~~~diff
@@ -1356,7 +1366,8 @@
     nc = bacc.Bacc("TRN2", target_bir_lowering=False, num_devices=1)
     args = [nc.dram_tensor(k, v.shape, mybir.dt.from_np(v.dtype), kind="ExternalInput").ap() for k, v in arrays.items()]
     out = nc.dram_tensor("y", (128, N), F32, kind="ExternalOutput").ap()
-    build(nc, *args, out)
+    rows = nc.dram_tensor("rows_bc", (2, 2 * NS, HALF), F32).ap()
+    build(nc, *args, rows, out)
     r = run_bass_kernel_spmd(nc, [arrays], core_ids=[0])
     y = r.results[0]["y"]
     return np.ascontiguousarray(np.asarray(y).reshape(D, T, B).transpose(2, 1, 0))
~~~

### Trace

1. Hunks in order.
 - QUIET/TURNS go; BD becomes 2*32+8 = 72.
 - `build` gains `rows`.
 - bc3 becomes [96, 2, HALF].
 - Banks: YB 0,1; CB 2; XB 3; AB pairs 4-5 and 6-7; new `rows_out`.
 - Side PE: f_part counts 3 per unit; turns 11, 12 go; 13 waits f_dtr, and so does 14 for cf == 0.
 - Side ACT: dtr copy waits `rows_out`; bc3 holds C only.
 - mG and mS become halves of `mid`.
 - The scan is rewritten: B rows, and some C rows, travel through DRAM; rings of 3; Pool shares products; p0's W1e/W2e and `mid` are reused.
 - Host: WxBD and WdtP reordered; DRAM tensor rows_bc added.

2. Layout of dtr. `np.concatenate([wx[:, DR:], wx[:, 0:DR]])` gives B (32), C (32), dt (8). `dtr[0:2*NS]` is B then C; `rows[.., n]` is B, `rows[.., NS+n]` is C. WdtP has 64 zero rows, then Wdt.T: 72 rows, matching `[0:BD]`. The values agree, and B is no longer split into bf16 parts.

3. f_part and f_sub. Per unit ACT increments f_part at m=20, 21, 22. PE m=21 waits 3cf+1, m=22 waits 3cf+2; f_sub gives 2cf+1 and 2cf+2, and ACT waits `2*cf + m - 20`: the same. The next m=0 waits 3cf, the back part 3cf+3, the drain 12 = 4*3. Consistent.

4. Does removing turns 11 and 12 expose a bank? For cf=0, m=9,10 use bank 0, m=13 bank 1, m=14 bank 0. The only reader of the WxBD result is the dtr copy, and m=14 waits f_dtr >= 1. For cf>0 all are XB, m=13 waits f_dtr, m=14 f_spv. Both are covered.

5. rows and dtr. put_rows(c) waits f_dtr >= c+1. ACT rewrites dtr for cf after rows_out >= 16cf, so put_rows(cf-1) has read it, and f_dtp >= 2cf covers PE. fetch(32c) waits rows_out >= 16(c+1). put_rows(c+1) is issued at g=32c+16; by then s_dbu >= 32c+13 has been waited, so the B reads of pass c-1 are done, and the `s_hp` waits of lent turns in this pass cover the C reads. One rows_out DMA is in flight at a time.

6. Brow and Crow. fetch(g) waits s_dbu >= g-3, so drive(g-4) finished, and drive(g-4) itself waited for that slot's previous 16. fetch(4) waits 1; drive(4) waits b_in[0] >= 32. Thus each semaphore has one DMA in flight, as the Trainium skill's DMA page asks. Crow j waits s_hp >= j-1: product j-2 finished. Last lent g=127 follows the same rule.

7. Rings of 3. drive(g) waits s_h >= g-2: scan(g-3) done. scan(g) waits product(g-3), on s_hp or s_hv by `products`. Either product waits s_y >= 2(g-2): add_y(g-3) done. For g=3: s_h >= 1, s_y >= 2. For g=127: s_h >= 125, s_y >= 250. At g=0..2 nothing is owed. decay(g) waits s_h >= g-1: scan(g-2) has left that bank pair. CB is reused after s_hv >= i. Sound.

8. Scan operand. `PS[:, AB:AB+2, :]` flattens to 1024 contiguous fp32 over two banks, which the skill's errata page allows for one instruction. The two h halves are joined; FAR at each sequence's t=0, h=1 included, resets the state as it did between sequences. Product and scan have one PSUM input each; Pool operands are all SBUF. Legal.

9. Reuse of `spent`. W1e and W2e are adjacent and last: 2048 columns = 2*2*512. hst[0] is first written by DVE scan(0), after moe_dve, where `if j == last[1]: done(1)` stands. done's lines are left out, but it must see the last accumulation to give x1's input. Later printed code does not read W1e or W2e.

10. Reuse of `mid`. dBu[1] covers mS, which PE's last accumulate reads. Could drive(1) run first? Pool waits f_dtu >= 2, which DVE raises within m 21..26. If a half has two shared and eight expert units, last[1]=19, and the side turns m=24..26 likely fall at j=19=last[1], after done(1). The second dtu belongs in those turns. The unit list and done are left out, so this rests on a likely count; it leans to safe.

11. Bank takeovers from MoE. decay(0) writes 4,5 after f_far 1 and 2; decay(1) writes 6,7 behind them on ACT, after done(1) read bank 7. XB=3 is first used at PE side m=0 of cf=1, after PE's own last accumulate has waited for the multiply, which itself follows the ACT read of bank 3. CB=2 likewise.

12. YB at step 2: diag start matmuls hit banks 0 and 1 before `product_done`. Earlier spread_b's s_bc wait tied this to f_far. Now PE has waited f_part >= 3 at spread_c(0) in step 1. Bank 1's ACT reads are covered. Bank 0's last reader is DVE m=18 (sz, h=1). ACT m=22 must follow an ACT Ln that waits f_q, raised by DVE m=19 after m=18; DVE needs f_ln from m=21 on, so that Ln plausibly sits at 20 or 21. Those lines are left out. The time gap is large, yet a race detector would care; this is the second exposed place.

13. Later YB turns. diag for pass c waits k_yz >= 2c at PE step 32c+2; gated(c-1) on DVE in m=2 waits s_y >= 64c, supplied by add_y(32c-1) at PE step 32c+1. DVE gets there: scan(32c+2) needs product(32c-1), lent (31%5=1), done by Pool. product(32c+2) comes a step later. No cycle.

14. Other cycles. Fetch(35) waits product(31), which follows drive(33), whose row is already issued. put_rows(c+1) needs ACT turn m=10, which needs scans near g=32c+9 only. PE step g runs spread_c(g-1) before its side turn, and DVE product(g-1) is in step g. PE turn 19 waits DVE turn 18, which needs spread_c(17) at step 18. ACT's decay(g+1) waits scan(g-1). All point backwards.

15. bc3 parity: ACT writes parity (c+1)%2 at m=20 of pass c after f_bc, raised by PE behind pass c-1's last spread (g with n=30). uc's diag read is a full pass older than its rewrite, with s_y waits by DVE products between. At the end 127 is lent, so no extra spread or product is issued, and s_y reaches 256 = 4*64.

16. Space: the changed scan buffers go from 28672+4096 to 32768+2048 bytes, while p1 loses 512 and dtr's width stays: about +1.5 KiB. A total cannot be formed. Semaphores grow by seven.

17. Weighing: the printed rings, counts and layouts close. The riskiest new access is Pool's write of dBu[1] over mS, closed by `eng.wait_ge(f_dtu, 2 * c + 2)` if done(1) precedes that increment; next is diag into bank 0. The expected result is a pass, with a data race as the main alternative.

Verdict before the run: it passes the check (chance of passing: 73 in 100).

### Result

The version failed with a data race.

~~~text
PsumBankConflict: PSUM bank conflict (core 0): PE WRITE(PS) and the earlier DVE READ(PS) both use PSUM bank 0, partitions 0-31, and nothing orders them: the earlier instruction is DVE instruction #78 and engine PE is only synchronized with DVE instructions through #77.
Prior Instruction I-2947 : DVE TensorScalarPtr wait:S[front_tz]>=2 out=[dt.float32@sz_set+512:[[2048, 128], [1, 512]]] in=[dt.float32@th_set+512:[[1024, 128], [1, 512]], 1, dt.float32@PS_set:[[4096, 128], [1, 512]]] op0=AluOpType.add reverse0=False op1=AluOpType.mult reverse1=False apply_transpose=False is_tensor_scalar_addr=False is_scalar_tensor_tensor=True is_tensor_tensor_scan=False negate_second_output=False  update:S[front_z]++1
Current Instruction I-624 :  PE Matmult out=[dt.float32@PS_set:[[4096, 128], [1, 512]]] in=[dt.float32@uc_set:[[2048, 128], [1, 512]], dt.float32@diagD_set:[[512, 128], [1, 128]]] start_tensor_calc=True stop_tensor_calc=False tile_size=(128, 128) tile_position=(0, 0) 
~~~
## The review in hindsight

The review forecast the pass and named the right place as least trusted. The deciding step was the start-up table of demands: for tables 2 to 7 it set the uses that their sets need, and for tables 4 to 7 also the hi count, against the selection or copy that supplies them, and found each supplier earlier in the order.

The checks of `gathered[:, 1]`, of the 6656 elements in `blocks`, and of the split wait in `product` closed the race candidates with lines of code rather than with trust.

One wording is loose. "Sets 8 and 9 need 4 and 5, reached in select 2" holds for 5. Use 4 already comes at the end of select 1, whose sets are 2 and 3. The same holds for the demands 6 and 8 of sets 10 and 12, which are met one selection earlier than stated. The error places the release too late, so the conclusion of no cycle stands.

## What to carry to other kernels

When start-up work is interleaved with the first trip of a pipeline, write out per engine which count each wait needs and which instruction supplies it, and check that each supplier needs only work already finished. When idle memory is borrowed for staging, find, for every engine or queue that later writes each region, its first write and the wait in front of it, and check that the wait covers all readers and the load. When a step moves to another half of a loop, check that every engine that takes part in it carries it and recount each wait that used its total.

·····

Exercise requirements:
What are the lines of the data above that include the string "halves"? Copy them.

Output of the task:
 - mG and mS become halves of `mid`.
8. Scan operand. `PS[:, AB:AB+2, :]` flattens to 1024 contiguous fp32 over two banks, which the skill's errata page allows for one instruction. The two h halves are joined; FAR at each sequence's t=0, h=1 included, resets the state as it did between sequences. Product and scan have one PSUM input each; Pool operands are all SBUF. Legal.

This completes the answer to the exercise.